What I love about this place is that opposite these two very old, imposing buildings is the URBIS centre, a hyper-modern museum. Now I know that modern architecture very often has the effect of making you either prick up you nose and jerk your mouth in disgust or simply wet pants with laughter, but URBIS is different. Yes it’s a hundred feet high and shaped like a ship, yes it’s made completely of glass, but it makes no excuses for it. It realises it looks like Winston Churchill at a rave or Satan in a church congregation but it doesn’t care. And if you ask me, that’s pretty cool.<!–page–>
By this time, clouds thick as blankets had formed above my head, so I walked briskly to the Printworks Complex and escaped the first sheets of rain. The Printworks is a pretty impressive place; it took £150 million to turn this former, well, print works, into the entertainment complex you see now, and it shows. Everything is so new and trendy.
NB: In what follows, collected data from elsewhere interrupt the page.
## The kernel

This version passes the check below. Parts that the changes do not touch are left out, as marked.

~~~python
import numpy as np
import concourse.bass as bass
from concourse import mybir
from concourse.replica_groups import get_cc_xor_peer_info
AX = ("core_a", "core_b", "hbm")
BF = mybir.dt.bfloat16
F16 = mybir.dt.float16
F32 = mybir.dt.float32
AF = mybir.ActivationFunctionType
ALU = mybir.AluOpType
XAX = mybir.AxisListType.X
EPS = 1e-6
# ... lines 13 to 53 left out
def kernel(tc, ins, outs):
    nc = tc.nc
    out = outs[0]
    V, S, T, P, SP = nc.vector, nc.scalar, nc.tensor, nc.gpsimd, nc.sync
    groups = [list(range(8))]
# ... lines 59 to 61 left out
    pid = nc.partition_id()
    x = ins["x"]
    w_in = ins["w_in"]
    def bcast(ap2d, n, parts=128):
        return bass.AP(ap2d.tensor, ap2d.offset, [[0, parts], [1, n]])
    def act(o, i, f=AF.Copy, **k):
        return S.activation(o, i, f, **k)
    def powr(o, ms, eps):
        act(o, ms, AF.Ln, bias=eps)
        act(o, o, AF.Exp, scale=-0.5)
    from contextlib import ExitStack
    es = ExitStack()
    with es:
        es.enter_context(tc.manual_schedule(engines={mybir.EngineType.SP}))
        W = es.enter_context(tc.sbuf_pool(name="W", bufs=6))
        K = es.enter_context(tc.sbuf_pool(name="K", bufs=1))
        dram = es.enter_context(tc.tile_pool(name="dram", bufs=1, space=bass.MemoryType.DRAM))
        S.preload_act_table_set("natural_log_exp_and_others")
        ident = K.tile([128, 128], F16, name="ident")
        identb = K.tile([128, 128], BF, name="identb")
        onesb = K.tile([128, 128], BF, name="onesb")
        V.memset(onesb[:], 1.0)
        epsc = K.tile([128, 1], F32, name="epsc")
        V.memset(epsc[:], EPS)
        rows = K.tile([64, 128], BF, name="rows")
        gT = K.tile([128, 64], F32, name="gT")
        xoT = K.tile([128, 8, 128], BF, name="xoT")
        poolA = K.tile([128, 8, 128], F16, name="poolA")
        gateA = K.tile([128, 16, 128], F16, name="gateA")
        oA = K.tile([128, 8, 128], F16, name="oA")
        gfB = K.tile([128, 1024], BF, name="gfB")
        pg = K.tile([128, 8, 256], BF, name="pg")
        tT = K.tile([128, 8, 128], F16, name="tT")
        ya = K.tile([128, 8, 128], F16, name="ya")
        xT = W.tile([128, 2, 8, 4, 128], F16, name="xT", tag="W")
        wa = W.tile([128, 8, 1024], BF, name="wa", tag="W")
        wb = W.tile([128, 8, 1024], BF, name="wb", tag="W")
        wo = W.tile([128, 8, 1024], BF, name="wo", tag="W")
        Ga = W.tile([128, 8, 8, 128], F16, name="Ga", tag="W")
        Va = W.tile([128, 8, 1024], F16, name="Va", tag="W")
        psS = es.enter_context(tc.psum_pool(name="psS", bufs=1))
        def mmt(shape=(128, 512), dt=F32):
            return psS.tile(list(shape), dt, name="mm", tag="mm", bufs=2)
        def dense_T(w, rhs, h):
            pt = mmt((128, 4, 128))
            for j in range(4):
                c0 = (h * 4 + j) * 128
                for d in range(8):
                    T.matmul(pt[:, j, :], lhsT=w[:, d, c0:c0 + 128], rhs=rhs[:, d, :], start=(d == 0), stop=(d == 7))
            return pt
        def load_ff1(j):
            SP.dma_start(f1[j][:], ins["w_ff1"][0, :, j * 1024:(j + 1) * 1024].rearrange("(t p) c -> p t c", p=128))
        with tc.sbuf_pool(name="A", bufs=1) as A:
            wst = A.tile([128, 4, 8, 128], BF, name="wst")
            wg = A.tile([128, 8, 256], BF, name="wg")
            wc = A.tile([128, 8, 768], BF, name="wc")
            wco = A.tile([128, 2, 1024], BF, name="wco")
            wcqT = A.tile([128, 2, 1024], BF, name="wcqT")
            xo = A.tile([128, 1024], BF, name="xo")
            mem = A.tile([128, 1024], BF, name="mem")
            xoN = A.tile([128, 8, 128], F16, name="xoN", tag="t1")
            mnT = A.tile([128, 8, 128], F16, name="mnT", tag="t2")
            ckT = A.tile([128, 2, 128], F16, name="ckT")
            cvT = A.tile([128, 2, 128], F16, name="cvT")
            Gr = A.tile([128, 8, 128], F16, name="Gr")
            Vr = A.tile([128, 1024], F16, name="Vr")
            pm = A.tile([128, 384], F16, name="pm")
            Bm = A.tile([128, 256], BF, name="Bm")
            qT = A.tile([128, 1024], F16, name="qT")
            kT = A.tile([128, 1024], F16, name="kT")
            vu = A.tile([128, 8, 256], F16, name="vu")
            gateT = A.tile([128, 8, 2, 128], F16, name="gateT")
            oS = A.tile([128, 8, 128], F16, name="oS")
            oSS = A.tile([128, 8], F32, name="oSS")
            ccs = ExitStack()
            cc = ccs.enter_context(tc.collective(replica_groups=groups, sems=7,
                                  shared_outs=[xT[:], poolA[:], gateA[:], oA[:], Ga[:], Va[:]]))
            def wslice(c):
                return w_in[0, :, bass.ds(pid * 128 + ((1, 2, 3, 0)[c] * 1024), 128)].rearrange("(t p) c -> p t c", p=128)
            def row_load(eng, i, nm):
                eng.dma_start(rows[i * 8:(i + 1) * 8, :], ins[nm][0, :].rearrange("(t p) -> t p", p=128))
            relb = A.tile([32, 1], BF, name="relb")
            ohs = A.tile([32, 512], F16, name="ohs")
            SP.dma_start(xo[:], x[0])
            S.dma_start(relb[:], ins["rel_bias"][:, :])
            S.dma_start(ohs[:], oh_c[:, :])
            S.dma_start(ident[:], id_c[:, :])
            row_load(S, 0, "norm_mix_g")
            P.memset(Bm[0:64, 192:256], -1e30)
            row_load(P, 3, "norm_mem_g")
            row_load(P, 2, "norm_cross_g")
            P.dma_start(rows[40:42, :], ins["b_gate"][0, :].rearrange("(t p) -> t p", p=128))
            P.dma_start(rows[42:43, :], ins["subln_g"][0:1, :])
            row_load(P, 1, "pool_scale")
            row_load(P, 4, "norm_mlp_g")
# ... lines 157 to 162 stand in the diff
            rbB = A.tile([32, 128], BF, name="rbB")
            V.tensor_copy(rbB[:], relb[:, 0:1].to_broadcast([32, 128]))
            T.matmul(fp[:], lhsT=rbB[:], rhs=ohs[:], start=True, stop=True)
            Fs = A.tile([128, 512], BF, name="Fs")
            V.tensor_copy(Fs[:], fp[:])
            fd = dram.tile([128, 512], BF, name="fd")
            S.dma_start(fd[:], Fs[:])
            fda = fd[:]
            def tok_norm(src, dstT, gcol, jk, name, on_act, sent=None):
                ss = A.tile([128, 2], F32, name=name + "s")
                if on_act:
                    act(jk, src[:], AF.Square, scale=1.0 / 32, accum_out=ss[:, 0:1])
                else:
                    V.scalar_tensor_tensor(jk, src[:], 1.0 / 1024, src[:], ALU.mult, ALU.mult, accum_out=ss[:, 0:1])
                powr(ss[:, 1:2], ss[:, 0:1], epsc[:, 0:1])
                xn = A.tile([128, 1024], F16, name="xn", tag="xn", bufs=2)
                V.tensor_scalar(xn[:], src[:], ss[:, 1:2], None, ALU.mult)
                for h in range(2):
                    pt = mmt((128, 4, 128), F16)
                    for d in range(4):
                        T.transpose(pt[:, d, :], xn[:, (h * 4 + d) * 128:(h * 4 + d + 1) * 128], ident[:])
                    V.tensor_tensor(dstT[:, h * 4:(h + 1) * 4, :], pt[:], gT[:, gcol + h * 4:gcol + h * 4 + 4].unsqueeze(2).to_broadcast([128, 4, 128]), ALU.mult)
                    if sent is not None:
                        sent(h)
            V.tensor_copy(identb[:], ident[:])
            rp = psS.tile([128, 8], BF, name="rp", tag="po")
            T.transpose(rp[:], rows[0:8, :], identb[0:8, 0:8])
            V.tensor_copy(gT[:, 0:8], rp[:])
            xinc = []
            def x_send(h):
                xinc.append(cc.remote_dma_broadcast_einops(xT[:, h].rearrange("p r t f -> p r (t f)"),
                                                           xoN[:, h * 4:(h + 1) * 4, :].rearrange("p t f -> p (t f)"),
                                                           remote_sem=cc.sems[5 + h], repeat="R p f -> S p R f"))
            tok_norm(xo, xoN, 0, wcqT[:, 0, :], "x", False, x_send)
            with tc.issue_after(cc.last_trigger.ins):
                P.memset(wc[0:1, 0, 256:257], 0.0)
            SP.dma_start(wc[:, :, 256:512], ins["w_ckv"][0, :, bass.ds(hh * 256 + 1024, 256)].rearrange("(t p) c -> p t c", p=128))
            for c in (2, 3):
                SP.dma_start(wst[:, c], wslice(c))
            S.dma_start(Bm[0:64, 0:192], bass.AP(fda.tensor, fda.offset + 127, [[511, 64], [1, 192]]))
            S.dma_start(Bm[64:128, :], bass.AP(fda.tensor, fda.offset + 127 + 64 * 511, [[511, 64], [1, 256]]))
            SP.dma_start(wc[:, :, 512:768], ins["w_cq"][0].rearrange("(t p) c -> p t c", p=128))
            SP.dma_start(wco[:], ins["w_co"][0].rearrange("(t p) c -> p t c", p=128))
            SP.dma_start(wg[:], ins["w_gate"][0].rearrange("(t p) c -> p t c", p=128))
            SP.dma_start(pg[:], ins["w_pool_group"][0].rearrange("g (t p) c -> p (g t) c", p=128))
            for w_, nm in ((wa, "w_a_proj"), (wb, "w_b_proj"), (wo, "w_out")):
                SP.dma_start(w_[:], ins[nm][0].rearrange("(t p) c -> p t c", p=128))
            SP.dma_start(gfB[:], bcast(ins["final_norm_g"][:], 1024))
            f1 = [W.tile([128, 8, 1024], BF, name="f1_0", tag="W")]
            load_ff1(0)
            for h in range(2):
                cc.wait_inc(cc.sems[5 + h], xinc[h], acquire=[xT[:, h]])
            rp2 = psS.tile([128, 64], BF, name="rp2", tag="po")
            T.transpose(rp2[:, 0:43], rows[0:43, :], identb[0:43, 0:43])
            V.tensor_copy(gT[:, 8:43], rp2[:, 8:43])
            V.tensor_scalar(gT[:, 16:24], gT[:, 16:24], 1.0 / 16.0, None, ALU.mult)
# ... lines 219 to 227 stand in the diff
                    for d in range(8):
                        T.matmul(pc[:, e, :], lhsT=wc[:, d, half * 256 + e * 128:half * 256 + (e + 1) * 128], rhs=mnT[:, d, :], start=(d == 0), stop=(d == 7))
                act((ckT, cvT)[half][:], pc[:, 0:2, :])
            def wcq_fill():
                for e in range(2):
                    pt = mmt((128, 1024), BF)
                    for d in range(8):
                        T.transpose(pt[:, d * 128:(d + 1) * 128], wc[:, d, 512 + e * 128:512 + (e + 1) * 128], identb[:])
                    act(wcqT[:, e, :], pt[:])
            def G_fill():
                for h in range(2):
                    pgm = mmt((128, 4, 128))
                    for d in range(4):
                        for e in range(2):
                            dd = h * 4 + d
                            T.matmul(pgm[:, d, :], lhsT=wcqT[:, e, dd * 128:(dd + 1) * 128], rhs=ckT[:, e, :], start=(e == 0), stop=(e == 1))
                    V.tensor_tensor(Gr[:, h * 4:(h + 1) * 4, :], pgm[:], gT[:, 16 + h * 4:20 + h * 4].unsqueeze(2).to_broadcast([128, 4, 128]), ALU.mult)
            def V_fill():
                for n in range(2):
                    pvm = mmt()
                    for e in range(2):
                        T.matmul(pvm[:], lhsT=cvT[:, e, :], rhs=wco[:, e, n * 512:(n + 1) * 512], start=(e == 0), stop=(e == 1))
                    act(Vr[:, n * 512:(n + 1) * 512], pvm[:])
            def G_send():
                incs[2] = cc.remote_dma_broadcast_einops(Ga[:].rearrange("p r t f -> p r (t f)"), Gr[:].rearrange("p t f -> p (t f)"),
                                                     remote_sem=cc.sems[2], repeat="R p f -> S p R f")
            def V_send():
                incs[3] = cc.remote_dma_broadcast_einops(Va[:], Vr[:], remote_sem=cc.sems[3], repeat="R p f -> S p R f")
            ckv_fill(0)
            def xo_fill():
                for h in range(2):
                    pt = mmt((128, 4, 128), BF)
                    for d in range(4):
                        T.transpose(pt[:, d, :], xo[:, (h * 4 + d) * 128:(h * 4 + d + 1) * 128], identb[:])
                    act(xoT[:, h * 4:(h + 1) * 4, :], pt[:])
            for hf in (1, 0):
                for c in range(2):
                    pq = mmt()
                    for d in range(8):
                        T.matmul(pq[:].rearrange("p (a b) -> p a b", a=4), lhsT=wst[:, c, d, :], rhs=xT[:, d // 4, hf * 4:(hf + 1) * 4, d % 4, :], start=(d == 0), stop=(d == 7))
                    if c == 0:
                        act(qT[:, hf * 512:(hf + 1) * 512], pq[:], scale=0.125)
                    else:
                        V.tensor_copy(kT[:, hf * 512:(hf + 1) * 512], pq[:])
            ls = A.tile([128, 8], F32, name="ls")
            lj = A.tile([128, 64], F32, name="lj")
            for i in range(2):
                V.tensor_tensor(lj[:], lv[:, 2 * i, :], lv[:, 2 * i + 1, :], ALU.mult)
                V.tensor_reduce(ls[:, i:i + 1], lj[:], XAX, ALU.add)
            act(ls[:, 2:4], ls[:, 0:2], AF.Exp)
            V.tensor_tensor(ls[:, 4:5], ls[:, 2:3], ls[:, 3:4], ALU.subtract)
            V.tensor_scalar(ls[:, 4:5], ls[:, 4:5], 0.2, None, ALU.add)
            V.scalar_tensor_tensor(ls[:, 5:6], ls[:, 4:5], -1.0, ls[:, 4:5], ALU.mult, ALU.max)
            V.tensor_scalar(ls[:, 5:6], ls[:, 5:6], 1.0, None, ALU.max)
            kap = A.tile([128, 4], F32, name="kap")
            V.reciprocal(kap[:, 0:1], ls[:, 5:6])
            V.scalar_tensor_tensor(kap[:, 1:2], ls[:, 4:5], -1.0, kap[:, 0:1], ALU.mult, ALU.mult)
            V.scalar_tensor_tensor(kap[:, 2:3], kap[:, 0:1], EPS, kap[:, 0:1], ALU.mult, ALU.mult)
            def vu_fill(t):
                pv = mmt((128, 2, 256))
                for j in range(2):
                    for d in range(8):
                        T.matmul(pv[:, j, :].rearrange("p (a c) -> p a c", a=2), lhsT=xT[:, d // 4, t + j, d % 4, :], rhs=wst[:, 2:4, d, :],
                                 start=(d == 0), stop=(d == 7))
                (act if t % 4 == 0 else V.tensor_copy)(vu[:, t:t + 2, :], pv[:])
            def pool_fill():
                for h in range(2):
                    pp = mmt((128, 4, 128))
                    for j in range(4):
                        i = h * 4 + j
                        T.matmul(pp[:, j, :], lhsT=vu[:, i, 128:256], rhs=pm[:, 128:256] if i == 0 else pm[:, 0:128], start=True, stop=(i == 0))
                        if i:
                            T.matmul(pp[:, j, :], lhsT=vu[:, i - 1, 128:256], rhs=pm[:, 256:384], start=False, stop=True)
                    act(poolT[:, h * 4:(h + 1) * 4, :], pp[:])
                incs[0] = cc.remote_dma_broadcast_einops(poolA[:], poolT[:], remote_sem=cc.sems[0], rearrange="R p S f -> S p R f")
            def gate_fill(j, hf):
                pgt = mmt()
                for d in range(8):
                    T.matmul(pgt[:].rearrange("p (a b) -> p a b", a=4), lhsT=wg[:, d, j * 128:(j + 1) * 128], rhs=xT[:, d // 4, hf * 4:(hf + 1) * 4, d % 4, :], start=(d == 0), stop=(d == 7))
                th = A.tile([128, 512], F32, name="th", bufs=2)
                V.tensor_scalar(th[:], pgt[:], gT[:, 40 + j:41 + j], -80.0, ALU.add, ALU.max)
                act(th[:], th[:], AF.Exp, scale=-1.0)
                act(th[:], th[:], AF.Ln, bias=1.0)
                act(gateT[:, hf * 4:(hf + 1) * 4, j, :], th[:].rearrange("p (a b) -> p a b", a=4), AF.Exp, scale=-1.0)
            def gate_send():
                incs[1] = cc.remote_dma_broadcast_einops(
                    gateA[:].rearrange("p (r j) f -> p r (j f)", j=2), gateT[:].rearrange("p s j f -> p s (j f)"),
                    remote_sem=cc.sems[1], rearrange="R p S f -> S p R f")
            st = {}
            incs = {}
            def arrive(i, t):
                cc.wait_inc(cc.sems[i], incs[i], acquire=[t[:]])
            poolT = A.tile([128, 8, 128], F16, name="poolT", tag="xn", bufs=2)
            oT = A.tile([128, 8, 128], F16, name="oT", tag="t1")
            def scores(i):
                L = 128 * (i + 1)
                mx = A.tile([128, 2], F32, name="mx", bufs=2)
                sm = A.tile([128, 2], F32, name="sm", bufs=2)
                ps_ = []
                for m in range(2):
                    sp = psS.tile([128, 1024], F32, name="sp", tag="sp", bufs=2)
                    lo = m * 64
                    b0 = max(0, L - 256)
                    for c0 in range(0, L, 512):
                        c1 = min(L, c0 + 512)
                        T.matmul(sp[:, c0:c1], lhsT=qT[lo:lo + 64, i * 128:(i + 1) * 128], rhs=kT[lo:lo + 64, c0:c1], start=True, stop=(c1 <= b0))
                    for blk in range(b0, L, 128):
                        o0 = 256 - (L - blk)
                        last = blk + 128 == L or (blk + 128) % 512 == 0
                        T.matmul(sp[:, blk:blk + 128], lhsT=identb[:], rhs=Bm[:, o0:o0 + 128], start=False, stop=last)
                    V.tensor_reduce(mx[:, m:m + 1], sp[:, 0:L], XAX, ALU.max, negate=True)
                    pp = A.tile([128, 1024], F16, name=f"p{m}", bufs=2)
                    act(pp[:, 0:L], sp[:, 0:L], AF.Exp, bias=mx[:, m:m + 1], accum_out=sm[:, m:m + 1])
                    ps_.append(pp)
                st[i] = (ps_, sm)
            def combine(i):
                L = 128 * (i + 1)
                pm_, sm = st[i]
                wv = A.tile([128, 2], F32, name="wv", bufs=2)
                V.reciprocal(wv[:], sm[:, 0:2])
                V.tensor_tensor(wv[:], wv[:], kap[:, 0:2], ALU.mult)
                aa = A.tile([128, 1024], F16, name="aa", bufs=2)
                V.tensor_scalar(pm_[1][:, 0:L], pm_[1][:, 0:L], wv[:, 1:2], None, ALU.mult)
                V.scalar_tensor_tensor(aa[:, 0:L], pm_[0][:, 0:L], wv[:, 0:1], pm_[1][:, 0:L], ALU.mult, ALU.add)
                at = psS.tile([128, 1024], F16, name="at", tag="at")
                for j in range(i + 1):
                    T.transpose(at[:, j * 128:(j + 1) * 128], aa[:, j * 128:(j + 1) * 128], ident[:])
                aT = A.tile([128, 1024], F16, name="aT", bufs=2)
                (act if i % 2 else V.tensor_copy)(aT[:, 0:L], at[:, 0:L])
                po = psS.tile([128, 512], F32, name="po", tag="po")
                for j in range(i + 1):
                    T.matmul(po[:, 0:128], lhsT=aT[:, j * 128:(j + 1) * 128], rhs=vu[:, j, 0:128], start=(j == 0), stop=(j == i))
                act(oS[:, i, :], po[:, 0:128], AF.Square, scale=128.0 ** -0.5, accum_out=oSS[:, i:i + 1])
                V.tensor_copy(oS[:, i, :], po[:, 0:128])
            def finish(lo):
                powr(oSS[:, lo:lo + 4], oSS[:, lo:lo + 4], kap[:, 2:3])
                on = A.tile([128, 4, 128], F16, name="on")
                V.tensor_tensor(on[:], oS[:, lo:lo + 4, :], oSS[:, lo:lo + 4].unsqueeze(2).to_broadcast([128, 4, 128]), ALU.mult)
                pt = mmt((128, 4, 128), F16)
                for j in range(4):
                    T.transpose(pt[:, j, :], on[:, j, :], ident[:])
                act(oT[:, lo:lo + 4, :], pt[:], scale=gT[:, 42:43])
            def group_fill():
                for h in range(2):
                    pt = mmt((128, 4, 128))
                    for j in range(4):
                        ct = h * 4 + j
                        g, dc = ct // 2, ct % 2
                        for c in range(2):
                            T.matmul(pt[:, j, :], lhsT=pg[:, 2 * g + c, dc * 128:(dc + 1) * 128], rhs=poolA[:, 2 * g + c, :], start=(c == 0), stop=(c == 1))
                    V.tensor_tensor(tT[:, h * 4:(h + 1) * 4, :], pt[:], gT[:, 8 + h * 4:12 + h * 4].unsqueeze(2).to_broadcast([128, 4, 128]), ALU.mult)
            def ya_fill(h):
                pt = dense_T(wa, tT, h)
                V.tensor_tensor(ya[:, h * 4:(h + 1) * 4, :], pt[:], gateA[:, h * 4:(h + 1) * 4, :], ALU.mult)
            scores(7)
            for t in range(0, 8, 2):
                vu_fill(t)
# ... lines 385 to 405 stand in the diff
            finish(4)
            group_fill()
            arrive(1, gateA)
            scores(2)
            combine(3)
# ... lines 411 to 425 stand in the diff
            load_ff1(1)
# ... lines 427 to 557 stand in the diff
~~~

I am reliably informed by a ‘you are probably here or we could be joking’ type map on the ground floor that there are 36 cafes in this place, 16 restaurants and a huge cinema. Not only is there a cinema but one of the screens in it, the map boasts, is 26 metres high and 23 metres wide. This sounds fairly impressive I have to admit, but just imagine sitting on the front row. Ouch.
The rain still pelted on the pavement outside so I decided to find a relatively inexpensive café type place and have a warm drink until it stopped. In my ignorance I hadn’t realised that there was neither ‘inexpensive’ things to eat in here nor simple ‘hot drinks’. It’s the kind of place where your bill comes with page numbers and an index and where, if a drink appears too simple, it is livened up by being served in the Holy Grail or possibly a unicorn’s horn.
Having found a small bar which was kind enough to serve coffee in the day time, I sat at a small table next to the window and looked into the rain.
Figures strode stiffly across the square outside. Business men in Versace suits, old people with sticks and buskers with sopping hair and tired guitars. It reminded me again of the mixed identity and appearance of this city and how it all seemed to work, unlike so many other cities where the ancient and modern seem locked in grim battle on the city’s streets.
The only thought to sadden me was that I had to go back to Bury. I had to face the drunken tramps and the scorn of those wannabe policemen and women: the ticket inspectors.
I found some inspiration, whilst thinking about how to tackle these people, next to my cup of coffee. Scrawled into the surface of the table were the words: ‘Piss off!’ Perfect.